**ABOUT THIS TASK**
Scan the records for lines with the string "bias". Say how many there are, and add nothing.

**GIVEN ENTRIES**
BEGIN
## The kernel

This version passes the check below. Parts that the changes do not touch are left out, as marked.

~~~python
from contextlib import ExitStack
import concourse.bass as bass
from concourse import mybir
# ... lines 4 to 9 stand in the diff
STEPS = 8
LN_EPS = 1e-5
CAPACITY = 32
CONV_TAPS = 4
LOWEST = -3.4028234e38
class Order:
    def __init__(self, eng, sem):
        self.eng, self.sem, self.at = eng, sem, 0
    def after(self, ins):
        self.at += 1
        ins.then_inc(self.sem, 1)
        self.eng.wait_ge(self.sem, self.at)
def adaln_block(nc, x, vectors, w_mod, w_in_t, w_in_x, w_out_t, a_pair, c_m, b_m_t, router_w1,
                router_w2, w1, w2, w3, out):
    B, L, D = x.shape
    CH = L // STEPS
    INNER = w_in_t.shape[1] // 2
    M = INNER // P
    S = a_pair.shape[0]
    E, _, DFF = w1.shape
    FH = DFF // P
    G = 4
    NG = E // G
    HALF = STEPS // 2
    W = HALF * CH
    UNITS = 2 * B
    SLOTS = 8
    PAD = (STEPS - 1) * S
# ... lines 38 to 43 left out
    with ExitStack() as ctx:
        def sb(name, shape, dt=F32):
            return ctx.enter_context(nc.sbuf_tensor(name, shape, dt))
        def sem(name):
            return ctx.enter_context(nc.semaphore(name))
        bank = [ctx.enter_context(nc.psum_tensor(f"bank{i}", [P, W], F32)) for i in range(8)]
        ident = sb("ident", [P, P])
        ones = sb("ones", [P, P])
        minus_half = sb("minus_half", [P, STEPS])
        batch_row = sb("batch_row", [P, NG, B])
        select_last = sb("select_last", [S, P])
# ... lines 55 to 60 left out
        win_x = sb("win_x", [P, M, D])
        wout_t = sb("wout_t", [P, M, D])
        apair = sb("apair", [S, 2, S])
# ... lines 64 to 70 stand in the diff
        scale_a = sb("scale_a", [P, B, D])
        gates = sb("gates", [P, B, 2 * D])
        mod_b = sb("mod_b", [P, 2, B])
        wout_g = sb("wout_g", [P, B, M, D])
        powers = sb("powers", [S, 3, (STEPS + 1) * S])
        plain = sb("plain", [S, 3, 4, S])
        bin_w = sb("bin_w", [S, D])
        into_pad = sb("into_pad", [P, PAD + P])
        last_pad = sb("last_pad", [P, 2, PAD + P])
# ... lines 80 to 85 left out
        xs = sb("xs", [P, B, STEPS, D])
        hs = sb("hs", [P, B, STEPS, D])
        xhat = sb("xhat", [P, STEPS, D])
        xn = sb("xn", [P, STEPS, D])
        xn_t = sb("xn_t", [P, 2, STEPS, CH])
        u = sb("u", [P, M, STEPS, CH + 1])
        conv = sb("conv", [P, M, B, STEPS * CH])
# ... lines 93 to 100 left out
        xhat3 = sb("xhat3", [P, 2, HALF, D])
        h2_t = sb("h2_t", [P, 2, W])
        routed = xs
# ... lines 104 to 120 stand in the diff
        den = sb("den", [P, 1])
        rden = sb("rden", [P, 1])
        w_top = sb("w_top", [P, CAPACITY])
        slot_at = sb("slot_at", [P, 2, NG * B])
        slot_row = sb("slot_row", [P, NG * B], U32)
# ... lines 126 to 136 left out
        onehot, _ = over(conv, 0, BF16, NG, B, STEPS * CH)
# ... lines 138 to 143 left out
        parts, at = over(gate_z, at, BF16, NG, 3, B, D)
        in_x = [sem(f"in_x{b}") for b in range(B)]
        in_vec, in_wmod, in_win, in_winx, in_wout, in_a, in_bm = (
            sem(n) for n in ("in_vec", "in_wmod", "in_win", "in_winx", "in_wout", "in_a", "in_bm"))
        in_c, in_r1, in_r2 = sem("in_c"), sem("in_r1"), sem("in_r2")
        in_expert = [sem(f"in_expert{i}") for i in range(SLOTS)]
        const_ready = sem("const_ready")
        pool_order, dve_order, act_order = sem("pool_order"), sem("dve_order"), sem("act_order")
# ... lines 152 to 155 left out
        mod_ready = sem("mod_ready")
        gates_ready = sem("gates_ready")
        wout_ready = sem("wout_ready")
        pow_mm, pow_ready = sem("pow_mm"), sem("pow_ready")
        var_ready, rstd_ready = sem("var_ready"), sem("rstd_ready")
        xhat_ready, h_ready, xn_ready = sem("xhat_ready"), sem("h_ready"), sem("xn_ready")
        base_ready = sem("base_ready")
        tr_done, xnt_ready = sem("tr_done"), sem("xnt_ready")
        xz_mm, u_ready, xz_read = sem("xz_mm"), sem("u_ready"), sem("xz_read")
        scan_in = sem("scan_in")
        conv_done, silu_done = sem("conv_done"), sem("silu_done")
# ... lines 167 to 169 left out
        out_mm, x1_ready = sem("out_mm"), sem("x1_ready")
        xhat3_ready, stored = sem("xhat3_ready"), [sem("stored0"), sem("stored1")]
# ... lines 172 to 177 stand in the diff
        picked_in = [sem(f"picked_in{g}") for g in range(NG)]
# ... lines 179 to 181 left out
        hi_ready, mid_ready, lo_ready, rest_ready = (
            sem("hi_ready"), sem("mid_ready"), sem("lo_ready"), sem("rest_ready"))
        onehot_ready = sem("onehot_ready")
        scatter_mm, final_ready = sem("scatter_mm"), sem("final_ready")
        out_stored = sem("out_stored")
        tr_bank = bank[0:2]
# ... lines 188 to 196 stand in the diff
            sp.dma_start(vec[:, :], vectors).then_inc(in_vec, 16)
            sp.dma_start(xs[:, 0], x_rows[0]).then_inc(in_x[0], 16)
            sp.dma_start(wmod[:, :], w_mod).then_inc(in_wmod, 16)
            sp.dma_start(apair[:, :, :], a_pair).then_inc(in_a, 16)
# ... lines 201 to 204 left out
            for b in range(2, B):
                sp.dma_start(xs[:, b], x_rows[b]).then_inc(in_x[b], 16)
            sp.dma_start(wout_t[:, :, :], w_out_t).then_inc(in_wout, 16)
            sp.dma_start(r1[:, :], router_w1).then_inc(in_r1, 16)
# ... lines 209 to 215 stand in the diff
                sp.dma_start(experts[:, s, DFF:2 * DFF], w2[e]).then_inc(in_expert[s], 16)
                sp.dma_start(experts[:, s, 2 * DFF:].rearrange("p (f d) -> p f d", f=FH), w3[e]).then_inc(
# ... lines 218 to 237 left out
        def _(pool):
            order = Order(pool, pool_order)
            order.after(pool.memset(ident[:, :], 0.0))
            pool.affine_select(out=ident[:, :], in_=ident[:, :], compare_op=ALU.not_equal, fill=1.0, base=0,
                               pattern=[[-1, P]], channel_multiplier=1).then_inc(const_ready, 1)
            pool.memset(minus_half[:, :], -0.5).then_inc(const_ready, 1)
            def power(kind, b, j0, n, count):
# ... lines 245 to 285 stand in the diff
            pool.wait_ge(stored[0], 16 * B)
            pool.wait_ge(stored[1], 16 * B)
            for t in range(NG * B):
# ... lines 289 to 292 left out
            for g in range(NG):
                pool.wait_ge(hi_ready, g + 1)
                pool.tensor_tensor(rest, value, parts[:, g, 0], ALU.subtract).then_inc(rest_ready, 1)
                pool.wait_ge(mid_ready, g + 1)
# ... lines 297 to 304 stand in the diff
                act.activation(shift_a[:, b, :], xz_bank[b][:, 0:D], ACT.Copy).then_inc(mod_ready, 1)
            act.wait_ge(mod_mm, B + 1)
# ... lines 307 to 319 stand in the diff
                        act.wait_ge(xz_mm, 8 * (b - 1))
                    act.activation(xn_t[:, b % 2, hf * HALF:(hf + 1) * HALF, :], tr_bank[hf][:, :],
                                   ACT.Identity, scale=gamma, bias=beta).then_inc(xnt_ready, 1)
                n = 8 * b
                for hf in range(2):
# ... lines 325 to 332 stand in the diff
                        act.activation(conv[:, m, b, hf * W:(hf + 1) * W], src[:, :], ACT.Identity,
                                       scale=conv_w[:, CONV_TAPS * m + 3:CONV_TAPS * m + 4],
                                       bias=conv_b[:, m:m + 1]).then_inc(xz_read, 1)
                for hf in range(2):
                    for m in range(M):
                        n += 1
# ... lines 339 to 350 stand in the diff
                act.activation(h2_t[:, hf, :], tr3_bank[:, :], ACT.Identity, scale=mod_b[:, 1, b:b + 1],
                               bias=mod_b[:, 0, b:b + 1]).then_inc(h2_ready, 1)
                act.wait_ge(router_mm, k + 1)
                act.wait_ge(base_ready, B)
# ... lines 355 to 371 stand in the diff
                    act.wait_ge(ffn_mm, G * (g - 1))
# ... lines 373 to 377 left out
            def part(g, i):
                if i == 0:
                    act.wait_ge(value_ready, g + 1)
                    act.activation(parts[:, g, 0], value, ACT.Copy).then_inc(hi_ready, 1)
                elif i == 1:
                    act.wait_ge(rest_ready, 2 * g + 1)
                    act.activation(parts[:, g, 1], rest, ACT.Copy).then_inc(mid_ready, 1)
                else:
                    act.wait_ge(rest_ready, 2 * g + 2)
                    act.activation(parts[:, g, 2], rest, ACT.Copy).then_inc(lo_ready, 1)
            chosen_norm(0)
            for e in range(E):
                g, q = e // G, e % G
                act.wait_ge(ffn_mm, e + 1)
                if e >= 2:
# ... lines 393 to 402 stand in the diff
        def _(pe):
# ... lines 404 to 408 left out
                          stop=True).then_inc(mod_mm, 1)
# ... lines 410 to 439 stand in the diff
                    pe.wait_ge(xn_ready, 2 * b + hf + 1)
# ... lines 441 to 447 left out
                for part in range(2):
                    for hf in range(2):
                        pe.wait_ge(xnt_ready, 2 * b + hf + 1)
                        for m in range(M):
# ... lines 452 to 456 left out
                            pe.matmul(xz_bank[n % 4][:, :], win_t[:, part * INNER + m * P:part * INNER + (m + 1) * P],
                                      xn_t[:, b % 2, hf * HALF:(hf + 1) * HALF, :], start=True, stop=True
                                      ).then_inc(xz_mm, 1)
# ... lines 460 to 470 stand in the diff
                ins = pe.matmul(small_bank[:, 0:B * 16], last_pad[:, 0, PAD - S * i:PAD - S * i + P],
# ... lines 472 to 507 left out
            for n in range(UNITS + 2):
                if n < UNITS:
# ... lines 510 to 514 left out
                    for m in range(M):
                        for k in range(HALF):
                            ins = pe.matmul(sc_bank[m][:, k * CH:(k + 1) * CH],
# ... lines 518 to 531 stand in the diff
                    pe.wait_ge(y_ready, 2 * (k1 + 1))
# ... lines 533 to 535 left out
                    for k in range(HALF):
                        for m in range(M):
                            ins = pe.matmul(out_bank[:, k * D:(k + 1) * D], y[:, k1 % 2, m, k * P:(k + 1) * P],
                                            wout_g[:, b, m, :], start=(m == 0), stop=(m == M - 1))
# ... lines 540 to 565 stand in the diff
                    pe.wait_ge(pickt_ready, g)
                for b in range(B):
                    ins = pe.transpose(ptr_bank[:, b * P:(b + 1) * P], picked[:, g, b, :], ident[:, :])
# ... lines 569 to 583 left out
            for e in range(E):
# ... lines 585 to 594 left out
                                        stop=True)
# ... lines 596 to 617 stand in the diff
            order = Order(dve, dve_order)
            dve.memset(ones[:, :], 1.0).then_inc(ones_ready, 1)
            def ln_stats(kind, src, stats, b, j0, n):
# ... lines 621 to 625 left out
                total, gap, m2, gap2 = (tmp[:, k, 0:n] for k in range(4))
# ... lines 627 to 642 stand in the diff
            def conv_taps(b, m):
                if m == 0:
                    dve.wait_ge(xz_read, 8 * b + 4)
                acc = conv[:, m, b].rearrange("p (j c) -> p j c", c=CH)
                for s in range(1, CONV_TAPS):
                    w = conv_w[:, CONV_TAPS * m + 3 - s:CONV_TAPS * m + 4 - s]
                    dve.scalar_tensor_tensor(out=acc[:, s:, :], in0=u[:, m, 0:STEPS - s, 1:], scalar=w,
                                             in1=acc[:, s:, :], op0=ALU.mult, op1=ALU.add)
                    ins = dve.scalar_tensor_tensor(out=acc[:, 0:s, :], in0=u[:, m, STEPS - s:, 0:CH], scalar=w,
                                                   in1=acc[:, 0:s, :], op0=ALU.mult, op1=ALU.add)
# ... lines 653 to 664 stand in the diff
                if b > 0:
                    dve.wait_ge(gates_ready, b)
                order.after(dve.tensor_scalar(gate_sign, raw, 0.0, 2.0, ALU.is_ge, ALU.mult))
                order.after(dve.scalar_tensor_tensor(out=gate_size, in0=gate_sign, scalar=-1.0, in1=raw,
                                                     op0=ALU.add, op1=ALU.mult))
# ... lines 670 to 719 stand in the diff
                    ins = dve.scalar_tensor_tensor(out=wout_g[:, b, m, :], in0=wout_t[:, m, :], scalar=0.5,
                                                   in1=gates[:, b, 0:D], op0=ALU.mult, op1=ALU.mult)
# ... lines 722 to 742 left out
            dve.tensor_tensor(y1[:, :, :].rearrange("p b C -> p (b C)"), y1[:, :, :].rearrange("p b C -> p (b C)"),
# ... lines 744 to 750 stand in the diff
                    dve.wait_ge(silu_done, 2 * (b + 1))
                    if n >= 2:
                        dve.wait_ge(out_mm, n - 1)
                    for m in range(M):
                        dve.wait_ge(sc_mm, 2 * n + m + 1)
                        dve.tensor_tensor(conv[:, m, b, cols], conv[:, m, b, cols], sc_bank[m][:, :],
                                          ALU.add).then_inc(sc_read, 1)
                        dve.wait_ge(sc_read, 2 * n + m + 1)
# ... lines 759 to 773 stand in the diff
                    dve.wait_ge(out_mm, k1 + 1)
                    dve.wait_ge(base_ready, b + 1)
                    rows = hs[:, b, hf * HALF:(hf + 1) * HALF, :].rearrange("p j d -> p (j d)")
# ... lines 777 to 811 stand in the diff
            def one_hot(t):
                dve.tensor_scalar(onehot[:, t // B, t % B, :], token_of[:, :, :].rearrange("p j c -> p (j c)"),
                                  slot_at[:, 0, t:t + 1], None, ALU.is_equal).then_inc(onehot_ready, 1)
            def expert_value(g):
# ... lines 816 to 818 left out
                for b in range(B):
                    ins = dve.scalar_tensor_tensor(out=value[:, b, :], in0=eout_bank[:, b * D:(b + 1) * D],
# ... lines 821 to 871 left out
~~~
END
**ANSWER BELOW**
3